The study proposes a multi-vehicle anticipation-based discrete-continuous choice modelling framework to describe driver behaviour in heterogeneous disordered traffic streams. To incorporate multi-vehicle anticipation, the concept of an influence zone around a vehicle is introduced and assumed that vehicles within the influence zone potentially influence driving behaviour. The theoretical position of the study is confirmed through empirical application and simulation experiments.

Cab Allocation and Routing

Cab aggregators commonly face the issue of matching ride requests to vehicles in near real-time. In addition to cab-hailing services such as Ola and Uber, this problem is also relevant to operations of popular food-delivery services such as Zomato and Swiggy. This topic can be addressed optimally in offline settings at least when the number of customers and cabs are reasonably small using a variety of pre-processing algorithms and integer programming.
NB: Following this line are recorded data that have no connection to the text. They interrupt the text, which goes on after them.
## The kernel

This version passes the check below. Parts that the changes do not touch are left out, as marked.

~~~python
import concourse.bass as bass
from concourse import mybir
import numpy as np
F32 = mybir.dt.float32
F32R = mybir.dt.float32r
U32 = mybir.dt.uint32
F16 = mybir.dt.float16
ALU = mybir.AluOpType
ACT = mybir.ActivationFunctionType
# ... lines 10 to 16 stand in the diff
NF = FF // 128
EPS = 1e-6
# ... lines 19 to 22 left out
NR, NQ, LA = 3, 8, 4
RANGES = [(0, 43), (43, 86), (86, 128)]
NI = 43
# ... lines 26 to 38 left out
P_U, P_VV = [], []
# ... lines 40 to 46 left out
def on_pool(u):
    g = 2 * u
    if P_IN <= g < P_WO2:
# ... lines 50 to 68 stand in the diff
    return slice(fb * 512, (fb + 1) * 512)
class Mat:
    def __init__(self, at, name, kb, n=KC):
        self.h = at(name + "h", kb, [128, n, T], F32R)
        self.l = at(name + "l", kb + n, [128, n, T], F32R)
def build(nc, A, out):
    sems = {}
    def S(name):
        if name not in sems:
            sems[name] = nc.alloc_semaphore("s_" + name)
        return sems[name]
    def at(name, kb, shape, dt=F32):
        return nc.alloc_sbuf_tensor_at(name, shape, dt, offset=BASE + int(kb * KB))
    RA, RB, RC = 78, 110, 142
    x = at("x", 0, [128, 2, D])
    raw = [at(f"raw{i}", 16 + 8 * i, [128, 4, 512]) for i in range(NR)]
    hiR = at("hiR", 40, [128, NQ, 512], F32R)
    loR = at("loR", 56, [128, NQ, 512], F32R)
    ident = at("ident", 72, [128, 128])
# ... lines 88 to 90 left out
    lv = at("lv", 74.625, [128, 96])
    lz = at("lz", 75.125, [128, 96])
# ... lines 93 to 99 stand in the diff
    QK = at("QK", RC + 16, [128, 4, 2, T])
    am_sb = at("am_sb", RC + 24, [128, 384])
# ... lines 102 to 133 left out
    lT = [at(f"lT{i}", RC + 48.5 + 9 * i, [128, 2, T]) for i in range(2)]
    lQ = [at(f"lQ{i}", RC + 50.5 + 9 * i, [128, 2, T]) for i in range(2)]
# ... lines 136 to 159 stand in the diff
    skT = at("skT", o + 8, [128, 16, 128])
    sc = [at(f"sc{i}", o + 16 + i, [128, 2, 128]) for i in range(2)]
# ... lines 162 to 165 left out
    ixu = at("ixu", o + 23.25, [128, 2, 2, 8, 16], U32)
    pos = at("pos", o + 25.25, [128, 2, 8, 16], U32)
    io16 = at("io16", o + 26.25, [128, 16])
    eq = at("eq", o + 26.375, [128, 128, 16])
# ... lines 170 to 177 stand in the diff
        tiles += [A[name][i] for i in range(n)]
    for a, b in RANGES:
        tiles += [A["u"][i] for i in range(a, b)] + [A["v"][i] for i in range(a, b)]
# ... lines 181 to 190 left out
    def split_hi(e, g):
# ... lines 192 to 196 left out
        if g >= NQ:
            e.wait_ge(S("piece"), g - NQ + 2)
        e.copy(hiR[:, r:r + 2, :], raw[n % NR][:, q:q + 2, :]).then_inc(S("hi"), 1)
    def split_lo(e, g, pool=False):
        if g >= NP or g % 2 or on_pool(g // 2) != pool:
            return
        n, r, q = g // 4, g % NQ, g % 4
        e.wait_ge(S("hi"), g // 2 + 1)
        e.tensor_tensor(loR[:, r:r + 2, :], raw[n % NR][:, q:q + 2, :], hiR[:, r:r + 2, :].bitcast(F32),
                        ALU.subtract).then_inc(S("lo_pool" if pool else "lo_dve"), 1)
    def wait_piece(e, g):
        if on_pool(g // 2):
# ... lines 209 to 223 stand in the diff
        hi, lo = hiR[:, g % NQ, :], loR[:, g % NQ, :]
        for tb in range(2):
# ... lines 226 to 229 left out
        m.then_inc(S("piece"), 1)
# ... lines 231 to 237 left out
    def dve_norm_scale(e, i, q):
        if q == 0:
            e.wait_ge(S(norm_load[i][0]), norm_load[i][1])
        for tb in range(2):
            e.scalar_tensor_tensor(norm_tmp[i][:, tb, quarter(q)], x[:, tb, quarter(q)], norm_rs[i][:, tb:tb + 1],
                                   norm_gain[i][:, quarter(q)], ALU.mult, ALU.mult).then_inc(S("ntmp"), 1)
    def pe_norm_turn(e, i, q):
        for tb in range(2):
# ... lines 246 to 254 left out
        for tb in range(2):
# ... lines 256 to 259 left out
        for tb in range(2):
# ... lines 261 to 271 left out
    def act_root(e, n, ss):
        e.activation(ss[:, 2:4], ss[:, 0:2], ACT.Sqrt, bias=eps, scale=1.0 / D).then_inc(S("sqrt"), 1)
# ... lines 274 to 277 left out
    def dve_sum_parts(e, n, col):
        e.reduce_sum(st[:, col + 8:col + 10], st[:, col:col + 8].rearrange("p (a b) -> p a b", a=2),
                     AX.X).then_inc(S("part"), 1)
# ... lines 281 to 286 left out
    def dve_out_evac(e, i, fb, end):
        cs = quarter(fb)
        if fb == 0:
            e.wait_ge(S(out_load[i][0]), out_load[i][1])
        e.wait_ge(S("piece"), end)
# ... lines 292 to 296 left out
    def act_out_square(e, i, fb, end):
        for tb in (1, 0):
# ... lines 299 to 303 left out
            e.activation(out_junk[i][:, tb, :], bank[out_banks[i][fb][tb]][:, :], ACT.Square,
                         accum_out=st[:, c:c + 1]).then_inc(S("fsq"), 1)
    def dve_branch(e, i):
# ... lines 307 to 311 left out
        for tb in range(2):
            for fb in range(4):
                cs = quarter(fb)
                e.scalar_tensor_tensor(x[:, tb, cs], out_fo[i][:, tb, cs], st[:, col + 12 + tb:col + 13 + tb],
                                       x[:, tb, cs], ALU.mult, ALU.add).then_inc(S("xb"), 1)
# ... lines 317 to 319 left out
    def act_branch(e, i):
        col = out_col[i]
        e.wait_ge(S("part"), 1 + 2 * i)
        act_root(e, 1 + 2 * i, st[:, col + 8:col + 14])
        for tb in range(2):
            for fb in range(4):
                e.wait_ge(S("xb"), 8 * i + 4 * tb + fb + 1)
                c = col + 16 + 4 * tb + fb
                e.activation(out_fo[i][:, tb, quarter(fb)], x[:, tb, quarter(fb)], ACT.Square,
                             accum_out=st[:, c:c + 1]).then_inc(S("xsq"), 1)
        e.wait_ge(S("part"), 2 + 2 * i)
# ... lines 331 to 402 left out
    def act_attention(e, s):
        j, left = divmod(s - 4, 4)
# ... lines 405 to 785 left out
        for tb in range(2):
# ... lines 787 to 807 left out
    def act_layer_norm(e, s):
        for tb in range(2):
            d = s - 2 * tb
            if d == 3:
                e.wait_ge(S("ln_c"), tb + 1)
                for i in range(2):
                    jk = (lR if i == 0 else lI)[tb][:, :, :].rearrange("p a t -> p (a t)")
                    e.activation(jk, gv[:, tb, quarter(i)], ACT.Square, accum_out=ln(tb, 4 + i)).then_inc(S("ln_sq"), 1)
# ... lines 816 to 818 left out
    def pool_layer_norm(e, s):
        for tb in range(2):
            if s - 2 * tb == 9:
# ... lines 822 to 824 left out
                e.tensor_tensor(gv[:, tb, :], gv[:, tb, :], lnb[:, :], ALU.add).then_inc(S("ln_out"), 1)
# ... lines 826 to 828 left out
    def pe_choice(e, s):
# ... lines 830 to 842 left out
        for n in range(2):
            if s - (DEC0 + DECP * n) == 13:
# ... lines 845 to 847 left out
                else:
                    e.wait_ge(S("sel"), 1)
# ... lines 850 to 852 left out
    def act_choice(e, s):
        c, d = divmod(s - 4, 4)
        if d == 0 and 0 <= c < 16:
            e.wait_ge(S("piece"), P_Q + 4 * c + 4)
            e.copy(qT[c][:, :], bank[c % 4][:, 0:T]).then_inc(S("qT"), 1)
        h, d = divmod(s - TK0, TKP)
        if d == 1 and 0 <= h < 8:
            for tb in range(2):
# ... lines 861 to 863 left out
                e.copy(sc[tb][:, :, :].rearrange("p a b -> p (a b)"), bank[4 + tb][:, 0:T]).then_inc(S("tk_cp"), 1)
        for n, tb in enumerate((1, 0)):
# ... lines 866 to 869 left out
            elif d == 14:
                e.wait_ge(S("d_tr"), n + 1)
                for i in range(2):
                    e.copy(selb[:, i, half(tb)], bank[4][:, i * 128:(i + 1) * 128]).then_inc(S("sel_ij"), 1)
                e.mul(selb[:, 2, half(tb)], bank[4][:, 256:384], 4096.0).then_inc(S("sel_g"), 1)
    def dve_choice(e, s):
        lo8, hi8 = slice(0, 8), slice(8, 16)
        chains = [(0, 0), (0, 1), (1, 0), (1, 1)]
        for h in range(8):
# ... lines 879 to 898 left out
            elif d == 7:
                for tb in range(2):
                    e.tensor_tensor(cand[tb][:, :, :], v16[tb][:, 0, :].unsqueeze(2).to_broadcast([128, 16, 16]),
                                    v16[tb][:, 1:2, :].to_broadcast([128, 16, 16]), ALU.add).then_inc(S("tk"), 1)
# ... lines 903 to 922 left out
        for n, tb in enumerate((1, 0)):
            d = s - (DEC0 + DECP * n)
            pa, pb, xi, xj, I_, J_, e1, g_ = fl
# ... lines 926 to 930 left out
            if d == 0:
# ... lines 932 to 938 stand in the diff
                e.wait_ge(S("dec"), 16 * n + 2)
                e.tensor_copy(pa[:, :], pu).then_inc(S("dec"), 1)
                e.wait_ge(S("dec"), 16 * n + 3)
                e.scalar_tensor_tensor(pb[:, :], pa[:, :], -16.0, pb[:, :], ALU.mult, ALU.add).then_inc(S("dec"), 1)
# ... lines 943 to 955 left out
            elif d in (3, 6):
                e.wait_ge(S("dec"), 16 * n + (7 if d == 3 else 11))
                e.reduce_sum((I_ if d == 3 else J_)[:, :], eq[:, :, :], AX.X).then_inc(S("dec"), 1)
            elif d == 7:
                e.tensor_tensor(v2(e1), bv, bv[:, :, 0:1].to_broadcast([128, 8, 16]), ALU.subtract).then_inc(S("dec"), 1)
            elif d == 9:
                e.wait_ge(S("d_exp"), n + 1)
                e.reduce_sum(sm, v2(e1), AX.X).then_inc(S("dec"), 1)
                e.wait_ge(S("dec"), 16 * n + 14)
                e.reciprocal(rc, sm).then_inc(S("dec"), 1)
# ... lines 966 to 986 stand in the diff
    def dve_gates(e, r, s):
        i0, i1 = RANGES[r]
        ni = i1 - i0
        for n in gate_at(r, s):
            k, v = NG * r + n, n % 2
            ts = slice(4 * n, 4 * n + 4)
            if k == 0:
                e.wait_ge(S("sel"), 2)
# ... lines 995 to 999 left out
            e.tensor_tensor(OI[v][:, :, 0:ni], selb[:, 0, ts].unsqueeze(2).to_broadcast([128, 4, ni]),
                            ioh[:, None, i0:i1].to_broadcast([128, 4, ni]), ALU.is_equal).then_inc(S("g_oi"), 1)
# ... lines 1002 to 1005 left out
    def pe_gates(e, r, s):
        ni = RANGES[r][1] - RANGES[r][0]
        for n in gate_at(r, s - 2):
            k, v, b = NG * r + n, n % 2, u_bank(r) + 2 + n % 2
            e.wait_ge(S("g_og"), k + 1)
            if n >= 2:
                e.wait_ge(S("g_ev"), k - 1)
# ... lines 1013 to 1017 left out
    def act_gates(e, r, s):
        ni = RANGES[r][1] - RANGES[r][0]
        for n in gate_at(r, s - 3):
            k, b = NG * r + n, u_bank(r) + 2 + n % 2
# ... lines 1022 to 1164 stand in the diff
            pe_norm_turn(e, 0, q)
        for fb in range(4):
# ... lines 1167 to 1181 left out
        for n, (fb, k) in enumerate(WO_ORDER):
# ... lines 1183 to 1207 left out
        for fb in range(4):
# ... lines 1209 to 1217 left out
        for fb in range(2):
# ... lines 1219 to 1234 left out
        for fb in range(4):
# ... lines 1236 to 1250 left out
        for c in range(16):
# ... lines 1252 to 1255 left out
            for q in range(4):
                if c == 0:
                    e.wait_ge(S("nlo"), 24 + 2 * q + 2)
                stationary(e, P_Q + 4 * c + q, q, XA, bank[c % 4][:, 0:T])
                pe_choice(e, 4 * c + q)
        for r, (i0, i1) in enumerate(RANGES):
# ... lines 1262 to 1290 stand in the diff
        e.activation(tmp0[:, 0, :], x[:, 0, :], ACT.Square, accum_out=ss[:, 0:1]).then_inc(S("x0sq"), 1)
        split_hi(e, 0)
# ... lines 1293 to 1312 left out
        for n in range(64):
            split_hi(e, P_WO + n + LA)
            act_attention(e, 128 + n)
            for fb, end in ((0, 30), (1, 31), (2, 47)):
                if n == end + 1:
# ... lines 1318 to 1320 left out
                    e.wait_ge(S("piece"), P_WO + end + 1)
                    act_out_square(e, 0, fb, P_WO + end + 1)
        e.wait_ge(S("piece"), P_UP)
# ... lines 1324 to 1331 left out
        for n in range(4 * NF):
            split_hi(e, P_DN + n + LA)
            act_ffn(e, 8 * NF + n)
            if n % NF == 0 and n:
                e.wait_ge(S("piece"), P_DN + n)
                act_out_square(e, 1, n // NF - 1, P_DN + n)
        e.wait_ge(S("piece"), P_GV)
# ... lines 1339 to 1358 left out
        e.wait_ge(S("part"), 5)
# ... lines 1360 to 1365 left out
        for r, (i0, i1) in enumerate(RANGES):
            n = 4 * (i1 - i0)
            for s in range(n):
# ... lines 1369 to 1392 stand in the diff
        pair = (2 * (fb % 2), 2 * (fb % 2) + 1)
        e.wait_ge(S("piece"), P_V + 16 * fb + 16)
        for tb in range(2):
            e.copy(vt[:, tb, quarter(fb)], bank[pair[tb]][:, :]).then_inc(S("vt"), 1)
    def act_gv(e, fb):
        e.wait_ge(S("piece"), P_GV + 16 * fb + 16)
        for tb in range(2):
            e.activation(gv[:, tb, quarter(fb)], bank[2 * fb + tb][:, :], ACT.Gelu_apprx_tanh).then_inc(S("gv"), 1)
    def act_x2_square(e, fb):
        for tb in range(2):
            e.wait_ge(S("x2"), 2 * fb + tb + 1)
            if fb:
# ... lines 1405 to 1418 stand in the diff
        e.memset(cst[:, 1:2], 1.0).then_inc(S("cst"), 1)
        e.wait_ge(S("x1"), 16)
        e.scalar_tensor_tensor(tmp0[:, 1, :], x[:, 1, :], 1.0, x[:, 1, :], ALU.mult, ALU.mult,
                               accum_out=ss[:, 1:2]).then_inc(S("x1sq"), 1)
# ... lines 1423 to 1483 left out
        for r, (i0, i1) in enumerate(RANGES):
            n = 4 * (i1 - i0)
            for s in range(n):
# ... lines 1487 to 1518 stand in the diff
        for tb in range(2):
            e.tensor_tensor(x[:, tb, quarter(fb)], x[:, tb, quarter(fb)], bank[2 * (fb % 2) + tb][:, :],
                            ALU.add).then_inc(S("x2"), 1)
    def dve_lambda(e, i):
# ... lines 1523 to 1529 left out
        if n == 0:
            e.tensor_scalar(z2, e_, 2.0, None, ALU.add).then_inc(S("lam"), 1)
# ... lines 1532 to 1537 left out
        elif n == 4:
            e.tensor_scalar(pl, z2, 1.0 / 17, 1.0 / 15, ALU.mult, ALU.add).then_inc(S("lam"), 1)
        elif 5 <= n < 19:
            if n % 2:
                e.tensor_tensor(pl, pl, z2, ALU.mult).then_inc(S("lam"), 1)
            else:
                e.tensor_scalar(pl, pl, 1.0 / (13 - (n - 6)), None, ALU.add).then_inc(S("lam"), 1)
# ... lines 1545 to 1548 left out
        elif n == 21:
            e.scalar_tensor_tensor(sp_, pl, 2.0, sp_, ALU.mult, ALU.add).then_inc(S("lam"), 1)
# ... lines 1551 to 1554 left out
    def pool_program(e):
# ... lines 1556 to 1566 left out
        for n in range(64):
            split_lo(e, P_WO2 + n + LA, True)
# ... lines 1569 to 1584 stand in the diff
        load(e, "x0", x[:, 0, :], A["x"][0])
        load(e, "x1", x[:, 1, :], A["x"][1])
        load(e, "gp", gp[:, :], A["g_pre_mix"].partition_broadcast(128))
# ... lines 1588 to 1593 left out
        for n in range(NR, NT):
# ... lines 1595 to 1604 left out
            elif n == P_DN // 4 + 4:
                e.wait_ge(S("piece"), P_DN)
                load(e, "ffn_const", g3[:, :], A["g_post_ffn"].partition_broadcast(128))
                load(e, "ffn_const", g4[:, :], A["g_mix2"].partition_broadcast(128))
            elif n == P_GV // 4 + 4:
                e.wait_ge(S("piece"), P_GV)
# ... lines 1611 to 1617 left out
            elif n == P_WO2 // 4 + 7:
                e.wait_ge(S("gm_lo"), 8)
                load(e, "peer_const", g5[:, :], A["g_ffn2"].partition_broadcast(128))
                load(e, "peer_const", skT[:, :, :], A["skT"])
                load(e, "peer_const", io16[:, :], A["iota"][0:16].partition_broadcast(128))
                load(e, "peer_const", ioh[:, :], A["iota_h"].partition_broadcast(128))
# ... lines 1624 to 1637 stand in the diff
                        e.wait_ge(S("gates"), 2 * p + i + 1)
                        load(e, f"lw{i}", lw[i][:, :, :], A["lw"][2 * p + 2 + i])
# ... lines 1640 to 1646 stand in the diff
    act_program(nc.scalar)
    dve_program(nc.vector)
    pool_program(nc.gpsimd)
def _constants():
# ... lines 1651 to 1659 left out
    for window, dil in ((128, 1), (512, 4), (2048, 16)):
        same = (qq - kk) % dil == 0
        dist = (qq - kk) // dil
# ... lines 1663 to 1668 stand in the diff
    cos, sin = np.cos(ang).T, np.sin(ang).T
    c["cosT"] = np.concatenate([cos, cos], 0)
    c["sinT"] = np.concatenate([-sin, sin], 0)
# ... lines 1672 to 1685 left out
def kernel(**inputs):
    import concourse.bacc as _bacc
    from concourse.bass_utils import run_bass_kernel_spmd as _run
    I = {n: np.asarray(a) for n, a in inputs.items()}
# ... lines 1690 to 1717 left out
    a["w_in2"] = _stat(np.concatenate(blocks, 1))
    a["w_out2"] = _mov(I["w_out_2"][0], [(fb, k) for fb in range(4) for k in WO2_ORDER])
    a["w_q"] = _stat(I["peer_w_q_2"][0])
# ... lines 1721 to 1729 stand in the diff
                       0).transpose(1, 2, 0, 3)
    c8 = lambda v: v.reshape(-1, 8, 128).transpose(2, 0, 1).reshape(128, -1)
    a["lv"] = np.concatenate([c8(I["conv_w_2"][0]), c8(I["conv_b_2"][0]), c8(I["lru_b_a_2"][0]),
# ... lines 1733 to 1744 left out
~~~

However, in practice, such decisions are made online when drivers are searching for passengers or are in the process of serving one or more customers. In this project, we address the problem of developing allocation and routing strategies that are adaptative and utilize future anticipated demand. The problem is currently addressed by minimizing the supply of cabs required with a penalty for lost trips and will be expanded to model other objectives. Several visualization tools for understanding the performance of the proposed models are also being developed using the New York City taxi data set.

Algorithms for rebalancing Bicycle Sharing Systems

Bike-sharing systems (BSSs) are emerging as a popular type of shared vehicle platform where users can rent bicycles without owning and maintaining them. In a station-based BSS, demand fluctuations cause shortages and excesses over time and result in customer dissatisfaction. This issue can be addressed by repositioning bicycles during the day. We model the dynamic rebalancing problem as a Markov Decision Process (MDP) and seek threshold policies for repositioning. The parameter values are tuned using a Deterministic Policy Gradient (DPG) algorithm. The proposed framework is tested on open data from Capital Bikeshare (CaBi) in Washington, D.C., USA.

Using real-time feedback to enhance driver safety performance

Road traffic crashes are responsible for about 1.35 million fatalities and a minimum of 20 million injuries each year, draining about 3% of the world’s GDP as per WHO. About 93% of the road fatalities occur in low to middle-income countries with India at the top among 199 countries. Undoubtedly, India is facing enormous challenges in road safety. Driver error is one of the major causes of road crashes in India. We at CiSTUP aim to significantly reduce driver errors and fundamentally transform road safety management practice in India by making it proactive. To achieve this aim, the research team at CiSTUP is working on understanding the impact of real-time feedback provided using a driver assistance system on the driving behavior of bus drivers.

SITIS: Safe and Secure Transport Corridors in India

The platform called the Swedish Indian Transport Innovation and Safety Partnership (SITIS) was inaugurated at the 3rd UN Road Safety Conference in Stockholm. It comprises companies such as Volvo Group, Autoliv, SAAB, Tech Mahindra, Manipal Hospitals, and Altair; research institutes such as Chalmers, RISE, VTI, IIT-TRIPP, and IISc; and authorities such as ARAI and Swedish Administration Authority. They have all committed to working together in the next five years on improving traffic safety and efficiency in India through various projects. The objectives for the first pilot project are: to identify safety characteristics of intercity coach transportation for the given corridors; to explore methods to collect, store, and analyze relevant data in a cost-efficient manner; and to examine suitable services related to efficient transport solutions, security, and safety of passengers and drivers.